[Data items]
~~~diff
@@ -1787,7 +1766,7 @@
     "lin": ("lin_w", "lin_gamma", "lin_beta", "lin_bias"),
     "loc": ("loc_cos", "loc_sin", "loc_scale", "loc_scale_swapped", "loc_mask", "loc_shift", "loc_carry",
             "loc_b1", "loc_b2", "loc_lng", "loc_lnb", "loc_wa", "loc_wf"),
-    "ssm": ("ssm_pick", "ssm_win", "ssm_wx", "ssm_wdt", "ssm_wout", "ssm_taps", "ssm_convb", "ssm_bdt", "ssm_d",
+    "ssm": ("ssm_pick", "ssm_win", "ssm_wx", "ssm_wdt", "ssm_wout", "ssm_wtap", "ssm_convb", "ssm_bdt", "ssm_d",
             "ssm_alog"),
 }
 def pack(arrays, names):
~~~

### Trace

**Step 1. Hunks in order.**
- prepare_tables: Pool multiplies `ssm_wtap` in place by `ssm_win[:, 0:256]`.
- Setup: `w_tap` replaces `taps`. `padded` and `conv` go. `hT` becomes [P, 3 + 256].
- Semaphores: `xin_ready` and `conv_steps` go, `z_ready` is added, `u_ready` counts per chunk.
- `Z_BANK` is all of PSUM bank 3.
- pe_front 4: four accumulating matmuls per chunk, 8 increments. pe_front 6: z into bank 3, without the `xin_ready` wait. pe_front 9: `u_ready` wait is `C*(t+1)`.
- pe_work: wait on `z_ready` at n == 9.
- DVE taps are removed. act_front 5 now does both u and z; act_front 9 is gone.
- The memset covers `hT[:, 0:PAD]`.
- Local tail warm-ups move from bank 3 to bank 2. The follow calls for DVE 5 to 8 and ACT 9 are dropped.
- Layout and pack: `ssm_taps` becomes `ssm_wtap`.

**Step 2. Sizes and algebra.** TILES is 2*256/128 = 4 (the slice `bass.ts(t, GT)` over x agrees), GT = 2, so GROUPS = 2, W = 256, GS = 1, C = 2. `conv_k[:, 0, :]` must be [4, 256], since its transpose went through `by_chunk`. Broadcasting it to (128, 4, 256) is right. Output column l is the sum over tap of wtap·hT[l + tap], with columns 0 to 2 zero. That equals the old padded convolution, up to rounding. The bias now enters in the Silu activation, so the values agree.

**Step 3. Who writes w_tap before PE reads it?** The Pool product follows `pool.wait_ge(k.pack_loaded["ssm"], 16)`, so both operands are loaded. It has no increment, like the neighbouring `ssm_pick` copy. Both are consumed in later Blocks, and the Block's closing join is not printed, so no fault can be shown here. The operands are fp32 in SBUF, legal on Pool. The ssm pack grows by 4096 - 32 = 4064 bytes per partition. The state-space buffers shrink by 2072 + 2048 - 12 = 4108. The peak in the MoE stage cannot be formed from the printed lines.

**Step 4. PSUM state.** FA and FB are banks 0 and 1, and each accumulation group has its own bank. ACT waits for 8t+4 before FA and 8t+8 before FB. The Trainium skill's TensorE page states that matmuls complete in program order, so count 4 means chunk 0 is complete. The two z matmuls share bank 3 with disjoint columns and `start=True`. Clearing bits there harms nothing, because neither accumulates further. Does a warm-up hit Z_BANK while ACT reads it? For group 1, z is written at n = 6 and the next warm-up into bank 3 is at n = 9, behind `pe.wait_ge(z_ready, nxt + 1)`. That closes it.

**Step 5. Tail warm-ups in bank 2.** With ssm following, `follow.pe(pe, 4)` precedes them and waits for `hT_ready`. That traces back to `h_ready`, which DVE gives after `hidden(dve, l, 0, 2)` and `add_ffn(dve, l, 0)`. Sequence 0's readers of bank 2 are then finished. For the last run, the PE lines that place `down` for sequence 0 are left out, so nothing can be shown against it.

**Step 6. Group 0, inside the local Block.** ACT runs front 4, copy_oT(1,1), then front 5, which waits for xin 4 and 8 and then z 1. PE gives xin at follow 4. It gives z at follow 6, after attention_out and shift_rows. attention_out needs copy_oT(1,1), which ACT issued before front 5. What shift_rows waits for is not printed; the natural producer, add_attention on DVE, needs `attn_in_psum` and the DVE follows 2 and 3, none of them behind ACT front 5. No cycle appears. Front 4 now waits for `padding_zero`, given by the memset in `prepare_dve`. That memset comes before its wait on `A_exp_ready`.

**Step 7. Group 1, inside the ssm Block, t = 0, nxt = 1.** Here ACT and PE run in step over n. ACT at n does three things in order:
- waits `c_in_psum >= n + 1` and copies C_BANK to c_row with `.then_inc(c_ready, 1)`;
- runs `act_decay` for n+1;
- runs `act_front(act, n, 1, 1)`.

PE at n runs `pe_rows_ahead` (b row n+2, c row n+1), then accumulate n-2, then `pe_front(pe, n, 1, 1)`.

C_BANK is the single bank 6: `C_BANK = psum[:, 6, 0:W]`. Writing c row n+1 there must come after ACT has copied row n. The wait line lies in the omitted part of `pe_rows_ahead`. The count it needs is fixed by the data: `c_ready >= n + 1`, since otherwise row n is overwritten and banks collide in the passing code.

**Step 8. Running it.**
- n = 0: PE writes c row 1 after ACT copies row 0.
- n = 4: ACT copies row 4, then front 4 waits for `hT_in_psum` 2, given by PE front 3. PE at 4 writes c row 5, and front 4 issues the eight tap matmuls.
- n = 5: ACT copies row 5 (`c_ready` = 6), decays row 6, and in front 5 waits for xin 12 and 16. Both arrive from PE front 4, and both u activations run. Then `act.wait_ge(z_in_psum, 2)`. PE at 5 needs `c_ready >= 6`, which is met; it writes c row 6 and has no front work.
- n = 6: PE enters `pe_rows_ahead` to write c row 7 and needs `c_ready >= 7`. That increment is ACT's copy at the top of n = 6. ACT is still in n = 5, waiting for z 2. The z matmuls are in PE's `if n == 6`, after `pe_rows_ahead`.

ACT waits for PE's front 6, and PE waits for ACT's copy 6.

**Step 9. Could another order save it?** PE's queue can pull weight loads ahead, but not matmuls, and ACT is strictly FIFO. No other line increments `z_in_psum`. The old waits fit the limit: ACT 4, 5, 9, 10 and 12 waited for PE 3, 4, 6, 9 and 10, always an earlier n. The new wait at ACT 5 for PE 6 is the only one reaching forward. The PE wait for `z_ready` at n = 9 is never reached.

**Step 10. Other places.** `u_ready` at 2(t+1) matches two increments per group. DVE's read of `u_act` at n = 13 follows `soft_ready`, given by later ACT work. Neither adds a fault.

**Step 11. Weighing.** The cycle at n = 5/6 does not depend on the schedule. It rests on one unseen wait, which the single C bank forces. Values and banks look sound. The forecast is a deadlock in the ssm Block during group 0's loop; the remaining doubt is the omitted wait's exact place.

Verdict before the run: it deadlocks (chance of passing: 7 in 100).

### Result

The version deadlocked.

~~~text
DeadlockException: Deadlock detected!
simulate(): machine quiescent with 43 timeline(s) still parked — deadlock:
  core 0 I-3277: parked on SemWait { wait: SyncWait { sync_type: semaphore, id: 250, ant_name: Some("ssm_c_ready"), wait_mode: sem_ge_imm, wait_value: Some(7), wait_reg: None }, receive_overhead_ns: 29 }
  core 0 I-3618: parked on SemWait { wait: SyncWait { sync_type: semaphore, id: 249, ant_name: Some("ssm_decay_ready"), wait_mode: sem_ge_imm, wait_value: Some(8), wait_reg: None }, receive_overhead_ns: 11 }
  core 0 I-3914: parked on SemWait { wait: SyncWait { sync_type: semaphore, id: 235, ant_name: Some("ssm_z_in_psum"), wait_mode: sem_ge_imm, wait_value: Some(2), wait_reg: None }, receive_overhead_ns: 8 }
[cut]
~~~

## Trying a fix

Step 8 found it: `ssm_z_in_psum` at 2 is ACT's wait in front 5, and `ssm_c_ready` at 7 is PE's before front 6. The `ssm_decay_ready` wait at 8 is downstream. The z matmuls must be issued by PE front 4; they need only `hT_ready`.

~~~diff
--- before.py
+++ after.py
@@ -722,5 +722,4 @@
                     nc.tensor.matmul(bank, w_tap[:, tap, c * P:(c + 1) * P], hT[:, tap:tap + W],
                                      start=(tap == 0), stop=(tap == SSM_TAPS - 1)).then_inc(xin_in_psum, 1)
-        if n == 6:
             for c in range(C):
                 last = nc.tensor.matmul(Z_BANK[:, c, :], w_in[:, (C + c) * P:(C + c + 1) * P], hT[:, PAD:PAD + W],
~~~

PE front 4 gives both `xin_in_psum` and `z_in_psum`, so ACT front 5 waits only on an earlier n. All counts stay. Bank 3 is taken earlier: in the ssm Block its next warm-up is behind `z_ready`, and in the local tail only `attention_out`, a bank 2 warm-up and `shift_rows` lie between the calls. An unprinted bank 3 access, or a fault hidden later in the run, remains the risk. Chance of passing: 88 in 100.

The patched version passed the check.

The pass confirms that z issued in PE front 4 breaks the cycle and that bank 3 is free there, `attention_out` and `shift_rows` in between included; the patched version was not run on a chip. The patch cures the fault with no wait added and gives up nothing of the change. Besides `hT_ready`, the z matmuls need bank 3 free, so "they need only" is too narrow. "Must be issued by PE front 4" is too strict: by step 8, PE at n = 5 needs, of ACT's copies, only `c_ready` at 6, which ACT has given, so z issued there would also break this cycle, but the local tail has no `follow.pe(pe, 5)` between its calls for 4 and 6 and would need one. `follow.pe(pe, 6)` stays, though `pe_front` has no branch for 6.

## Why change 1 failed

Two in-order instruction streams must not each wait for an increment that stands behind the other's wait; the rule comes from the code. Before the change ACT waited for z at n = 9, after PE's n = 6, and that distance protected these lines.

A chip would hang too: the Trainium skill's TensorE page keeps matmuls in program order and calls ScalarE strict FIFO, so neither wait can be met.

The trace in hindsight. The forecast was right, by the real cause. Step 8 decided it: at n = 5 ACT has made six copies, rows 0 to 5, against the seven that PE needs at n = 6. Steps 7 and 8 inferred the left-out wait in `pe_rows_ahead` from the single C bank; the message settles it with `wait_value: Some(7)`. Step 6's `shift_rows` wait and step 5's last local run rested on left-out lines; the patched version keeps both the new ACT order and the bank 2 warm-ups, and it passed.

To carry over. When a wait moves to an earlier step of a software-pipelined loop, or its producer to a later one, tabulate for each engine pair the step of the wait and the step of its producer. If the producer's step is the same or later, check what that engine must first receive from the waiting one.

EXERCISE
Say only how many lines in the records carry the word "follows".

RESULT
3